The feelin’ of an apocalypse happenin’, but nothin’ is awkward
The feelin’ won’t prosper
The feelin’ is toxic
— Kendrick Lamar, FEEL.

It feels like we are on the brink of something. Something catastrophic. Something irreversible. Something so tragic, we'll never heal from it. At least not for a while. I spent a month wearing all black. Mourning. The death of the American dream had come. However this is not quite the end. There's more to our story. Our ancestors made it through. We are just on the brink of a new American reality. A new Global reality. What will it look like? I don't quite know. But the world as we've known it is gone. 

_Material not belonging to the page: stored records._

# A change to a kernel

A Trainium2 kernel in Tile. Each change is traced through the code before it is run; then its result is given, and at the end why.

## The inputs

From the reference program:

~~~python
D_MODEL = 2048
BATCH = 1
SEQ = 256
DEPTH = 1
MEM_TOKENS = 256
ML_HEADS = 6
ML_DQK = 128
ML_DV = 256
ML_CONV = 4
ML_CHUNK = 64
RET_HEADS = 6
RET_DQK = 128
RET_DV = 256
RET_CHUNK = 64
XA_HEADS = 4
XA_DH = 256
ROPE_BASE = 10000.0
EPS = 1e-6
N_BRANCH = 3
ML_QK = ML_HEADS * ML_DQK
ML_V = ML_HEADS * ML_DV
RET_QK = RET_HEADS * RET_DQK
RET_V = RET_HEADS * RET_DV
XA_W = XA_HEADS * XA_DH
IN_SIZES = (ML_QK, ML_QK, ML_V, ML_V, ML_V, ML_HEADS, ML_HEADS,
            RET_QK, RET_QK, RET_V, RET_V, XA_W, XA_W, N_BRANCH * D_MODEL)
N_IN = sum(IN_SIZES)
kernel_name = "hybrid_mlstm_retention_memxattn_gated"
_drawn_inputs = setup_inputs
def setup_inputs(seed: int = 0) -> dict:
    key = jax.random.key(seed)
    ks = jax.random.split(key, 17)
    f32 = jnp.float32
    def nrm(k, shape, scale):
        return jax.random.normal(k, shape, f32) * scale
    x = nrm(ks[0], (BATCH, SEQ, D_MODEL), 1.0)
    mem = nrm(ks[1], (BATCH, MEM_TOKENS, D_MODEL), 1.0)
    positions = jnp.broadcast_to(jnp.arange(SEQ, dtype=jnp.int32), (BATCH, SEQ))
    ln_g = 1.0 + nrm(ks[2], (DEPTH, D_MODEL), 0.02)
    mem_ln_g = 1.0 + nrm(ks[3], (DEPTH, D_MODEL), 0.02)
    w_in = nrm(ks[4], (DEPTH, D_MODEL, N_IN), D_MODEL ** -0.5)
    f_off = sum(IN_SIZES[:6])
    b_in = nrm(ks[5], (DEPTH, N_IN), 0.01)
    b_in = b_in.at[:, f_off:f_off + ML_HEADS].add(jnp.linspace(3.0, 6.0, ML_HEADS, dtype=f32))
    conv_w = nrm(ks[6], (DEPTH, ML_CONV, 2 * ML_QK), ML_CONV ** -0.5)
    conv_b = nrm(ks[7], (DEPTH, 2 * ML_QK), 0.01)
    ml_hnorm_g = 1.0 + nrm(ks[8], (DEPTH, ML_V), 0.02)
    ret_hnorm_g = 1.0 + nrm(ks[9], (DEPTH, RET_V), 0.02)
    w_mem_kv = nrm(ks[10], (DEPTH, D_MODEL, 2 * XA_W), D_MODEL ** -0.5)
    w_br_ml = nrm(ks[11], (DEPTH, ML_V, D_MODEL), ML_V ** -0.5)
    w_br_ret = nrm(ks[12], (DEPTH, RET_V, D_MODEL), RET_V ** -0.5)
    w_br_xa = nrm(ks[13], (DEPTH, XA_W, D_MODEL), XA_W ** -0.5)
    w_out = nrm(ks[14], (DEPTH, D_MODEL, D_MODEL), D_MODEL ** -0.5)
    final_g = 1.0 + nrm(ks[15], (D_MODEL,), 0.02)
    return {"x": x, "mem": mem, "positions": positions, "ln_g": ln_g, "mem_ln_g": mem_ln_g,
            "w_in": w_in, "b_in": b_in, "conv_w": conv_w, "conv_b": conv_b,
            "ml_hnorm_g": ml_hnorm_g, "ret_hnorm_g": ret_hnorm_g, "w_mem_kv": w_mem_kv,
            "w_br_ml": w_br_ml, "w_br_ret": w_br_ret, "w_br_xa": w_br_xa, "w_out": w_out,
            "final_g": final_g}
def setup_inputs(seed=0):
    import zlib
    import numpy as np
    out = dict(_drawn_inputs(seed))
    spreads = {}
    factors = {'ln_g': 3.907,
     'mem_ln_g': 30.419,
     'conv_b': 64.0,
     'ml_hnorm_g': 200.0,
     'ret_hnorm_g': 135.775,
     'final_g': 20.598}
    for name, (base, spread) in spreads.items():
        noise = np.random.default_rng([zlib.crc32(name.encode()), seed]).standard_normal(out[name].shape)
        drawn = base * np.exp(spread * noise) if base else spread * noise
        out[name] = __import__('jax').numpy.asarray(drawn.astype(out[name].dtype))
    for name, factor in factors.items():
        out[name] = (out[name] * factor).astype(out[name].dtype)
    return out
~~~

As I watched Harriet Tubman return from the invisible and appear on "Underground" in the episode Minty, she left us a message to get ready for what's to come.

You gotta’ pray another prayer, and you gotta’ walk in it with your convictions. He will provide, but you gotta’ do your part. You gotta’ find what it means for you to be a soldier. Beat back those that are trying to kill everything good and right in the world, and calling it making it great again. We can’t afford to be just citizens in a time of war. That’ll be surrender. That’d be giving up our souls.

Ain’t nobody get to sit this one out, you hear me.